ChorusOS 4.0 Introduction

Appendix A Configuring IPC

This appendix describes how to configure the IPC feature within the ChorusOS operating system to provide either local IPC communication, remote IPC communication over Ethernet, or remote IPC communication over the VME bus.

Generic IPC Configuration

IPC Feature Configuration

The ChorusOS IPC feature is an optional component of the ChorusOS kernel which can be added in three different configurations:

  1. local IPC. This configuration provides only local IPC communications.

  2. local IPC + remote IPC. This configuration enables local and remote IPC communications to take place over a network data-link such as Ethernet or ATM (Asynchronous Transfer Method).

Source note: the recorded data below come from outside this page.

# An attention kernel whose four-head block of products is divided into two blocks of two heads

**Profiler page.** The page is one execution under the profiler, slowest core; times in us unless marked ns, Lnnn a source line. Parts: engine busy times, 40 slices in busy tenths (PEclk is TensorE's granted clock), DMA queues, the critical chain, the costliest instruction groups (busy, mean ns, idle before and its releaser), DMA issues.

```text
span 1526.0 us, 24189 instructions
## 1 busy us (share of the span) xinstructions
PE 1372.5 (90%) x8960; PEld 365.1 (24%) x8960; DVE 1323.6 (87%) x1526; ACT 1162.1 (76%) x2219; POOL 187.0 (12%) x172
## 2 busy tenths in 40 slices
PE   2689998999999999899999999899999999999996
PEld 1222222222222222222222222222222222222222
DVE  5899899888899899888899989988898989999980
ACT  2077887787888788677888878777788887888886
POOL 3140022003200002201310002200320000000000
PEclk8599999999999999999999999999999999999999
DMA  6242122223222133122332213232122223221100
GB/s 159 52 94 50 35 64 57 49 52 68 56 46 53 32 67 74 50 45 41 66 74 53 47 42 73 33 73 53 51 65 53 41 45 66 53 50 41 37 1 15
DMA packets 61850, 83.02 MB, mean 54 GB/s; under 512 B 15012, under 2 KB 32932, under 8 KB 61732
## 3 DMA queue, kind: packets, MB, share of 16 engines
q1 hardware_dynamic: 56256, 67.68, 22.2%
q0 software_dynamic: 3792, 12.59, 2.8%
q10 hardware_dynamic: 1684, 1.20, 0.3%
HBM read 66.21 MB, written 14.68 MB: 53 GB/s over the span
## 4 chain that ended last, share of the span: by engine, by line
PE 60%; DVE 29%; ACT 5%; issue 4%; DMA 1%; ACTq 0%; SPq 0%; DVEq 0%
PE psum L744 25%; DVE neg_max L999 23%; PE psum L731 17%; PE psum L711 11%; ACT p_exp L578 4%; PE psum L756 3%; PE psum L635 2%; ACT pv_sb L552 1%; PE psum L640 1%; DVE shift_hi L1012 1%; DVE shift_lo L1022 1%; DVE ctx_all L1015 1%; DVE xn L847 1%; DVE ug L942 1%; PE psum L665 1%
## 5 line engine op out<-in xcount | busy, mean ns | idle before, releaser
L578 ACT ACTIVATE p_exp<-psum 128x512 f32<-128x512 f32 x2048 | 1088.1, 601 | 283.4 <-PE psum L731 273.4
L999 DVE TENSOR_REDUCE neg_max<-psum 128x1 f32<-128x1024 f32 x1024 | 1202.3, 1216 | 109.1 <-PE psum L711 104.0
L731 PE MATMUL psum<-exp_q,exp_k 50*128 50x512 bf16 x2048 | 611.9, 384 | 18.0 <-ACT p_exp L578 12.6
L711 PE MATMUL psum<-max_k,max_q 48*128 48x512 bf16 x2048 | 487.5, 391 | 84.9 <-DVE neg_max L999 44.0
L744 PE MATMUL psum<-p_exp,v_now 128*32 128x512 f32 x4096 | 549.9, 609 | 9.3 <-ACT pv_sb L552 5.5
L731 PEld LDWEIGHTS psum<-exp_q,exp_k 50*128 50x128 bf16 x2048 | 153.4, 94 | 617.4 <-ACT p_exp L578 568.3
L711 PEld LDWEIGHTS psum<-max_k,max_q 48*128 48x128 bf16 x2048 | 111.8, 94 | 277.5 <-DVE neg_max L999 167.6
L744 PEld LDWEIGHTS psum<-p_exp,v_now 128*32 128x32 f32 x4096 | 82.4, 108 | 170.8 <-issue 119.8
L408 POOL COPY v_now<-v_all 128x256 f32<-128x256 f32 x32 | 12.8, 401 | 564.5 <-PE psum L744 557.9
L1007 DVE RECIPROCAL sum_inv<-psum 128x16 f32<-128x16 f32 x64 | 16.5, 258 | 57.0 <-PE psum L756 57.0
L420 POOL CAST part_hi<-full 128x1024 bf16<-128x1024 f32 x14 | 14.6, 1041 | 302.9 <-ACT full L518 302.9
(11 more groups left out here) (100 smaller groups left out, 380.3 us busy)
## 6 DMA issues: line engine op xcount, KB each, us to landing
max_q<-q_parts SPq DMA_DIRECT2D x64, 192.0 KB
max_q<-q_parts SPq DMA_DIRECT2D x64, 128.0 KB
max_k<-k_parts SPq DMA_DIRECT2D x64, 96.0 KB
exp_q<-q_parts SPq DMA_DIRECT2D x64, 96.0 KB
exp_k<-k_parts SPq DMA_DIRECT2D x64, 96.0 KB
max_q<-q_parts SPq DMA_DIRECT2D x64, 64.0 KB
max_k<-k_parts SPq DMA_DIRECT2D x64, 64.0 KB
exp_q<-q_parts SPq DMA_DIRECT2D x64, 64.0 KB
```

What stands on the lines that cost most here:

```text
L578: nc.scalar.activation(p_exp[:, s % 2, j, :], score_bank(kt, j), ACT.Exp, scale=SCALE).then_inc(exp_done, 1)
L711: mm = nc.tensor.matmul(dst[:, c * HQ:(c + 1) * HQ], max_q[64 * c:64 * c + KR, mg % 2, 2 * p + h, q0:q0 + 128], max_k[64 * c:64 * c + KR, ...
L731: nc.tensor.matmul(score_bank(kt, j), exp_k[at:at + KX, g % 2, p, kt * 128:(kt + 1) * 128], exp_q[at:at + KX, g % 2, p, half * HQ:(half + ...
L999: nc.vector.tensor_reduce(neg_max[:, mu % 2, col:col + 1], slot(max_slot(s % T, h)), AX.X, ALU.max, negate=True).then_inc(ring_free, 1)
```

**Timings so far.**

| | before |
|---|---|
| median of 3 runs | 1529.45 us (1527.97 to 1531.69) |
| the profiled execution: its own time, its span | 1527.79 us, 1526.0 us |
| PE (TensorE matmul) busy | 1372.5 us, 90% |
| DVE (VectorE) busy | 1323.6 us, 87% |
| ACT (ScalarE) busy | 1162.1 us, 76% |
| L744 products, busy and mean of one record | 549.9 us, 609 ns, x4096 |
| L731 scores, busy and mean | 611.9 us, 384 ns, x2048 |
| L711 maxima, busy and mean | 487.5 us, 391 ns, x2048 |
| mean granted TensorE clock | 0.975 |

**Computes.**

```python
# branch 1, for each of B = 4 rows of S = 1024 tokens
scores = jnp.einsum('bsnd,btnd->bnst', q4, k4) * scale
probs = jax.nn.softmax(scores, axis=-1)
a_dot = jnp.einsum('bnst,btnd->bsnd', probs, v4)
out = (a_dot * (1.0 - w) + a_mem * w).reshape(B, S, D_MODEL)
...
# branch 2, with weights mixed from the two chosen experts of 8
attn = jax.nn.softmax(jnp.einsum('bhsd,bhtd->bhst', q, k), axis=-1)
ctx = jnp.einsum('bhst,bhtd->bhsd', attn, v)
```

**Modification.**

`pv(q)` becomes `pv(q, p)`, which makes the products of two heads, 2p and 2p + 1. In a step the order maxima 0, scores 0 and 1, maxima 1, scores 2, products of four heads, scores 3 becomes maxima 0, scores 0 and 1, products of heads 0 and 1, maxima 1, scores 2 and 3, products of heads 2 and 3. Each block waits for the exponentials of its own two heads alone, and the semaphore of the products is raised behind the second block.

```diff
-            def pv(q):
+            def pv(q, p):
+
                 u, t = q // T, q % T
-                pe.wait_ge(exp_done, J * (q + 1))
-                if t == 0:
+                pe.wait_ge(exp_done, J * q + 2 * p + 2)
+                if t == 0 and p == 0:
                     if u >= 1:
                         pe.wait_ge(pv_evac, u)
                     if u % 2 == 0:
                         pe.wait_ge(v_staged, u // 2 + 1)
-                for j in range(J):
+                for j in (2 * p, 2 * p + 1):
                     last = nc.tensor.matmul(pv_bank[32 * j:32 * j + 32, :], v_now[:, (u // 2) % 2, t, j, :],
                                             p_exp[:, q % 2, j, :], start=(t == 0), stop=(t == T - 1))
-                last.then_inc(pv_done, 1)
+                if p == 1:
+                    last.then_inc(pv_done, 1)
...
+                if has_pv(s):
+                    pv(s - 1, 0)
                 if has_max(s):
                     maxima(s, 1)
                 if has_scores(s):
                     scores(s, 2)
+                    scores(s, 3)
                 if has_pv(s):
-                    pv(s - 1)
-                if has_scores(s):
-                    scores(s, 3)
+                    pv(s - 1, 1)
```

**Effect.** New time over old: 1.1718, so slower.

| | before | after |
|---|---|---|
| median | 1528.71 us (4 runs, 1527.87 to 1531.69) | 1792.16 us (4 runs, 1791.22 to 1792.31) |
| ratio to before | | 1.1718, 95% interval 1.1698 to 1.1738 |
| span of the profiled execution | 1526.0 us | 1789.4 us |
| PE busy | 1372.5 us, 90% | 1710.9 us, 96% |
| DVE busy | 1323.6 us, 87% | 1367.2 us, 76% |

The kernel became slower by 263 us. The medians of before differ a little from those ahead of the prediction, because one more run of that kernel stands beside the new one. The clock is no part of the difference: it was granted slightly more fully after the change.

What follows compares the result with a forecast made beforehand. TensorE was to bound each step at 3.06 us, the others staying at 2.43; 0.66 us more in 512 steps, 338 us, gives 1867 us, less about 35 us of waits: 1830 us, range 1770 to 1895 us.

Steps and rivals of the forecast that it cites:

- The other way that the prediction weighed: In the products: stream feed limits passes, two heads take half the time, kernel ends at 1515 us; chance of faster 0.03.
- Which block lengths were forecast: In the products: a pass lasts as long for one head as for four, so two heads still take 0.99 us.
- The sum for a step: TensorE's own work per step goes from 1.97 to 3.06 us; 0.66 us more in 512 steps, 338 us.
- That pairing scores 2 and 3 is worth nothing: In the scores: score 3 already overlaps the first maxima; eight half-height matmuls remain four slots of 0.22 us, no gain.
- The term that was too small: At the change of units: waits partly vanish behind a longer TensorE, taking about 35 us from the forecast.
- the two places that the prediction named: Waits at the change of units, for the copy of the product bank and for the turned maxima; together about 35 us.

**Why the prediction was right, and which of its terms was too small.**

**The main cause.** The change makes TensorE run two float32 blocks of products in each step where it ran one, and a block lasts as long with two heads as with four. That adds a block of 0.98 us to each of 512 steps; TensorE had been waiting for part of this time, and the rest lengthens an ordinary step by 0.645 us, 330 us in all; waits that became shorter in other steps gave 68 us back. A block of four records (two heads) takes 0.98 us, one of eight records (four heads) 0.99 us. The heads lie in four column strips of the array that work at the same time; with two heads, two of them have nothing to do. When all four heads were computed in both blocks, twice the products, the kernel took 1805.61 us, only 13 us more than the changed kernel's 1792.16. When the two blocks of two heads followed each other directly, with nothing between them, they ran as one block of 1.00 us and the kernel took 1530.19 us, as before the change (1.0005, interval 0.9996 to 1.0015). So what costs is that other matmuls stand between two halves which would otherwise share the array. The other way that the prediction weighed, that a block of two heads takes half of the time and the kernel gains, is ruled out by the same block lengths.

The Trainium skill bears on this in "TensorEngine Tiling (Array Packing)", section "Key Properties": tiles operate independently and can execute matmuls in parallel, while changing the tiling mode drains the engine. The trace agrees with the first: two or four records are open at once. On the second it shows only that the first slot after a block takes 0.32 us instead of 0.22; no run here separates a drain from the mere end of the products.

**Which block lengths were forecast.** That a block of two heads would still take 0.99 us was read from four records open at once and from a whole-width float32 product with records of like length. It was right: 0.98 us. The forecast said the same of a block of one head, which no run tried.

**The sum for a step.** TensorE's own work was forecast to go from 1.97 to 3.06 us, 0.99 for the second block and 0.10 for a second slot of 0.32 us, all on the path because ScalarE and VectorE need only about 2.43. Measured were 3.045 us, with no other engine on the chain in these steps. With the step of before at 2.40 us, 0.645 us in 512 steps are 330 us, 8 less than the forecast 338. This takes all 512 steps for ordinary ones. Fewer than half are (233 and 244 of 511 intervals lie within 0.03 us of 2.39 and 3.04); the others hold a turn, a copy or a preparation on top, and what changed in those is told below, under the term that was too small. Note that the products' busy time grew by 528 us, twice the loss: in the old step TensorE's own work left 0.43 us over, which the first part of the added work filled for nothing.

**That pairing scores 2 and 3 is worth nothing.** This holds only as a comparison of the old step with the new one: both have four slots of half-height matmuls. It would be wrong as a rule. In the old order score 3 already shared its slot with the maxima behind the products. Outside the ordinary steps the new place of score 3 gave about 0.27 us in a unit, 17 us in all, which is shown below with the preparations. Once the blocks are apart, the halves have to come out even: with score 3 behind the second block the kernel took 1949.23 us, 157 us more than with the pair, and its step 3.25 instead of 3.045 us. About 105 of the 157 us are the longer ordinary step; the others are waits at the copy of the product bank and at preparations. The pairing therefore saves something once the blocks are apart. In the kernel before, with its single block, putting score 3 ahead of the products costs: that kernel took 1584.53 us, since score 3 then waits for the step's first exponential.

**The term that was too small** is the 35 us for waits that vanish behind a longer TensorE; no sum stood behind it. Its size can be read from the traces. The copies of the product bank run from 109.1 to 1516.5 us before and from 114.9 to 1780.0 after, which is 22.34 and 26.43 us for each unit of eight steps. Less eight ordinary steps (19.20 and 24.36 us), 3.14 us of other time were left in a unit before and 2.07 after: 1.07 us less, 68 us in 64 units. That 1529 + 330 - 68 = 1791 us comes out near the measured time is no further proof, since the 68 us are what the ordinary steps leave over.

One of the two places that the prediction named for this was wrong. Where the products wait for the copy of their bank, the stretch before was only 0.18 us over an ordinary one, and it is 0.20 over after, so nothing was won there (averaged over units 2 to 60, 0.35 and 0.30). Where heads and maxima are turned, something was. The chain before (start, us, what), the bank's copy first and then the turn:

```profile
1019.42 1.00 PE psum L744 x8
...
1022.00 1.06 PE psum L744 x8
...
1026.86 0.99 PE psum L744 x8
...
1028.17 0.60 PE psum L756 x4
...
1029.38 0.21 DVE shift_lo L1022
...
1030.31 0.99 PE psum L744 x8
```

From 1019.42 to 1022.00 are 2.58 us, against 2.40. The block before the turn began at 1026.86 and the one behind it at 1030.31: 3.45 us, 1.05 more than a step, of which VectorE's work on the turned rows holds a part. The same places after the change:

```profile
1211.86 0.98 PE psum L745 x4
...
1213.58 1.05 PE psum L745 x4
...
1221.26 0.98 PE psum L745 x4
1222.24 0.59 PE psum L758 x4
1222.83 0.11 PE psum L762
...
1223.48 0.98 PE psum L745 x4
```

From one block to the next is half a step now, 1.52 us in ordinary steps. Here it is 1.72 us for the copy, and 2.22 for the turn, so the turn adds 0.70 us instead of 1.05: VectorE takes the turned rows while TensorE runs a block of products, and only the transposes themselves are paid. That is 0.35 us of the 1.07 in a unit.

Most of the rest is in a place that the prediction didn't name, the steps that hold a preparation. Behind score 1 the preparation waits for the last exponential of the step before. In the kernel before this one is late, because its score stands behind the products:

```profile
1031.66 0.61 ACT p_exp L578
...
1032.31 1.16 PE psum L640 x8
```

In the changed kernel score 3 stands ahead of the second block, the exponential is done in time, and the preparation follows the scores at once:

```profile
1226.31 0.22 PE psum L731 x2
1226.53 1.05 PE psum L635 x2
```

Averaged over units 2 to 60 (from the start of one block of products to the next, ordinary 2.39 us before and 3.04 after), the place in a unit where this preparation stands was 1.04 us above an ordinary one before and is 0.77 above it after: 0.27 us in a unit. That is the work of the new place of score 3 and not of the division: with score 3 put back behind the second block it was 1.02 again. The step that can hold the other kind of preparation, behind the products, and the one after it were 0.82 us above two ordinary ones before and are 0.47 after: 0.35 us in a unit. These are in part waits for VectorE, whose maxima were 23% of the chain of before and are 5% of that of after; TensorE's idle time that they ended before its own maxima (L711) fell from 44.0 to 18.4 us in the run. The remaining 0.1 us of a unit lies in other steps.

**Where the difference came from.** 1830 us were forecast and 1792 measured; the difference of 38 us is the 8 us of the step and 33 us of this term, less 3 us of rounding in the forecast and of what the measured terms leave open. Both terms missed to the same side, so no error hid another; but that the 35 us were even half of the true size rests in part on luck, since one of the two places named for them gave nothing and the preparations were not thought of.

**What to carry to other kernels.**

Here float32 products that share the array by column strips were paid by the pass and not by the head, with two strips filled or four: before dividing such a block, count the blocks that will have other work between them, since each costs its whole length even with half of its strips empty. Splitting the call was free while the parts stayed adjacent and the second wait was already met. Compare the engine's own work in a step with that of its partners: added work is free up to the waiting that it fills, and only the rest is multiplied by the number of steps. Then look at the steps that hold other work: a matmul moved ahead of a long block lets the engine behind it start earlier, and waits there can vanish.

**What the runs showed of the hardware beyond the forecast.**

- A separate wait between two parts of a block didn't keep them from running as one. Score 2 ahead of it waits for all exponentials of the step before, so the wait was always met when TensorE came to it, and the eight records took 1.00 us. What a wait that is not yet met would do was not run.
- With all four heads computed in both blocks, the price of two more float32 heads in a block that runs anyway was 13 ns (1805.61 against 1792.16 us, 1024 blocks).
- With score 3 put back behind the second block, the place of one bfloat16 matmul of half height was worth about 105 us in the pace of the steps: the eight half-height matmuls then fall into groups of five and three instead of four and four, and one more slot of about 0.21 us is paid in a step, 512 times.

This data-link is also called an external data-link, which means that the data-link driver is implemented within an independent driver outside of the kernel. It is also unreliable.

  3. local IPC + remote IPC over the VME bus. This configuration allows local and remote IPC communications to take place over the VME bus.

The comand-line configuration tool configurator(1CC) is used to set up each configuration.

To configure the local IPC feature:


% configurator -set IPC=true 

To configure the local IPC + remote IPC feature:


% configurator -set IPC_REMOTE=true
% configurator -set IPC_REMOTE_COMM=EXT

To configure the local IPC + remote IPC feature over the VME bus:


% configurator -set IPC_REMOTE=true
% configurator -set IPC_REMOTE_COMM=VME

Site Number Administration

The IPC feature has the concept of a site number, a 32-bit unsigned integer which uniquely identifies a target board. Applications exchange messages through IPC ports, which are designated by a global identifier which includes the site number of the target board where the port is located.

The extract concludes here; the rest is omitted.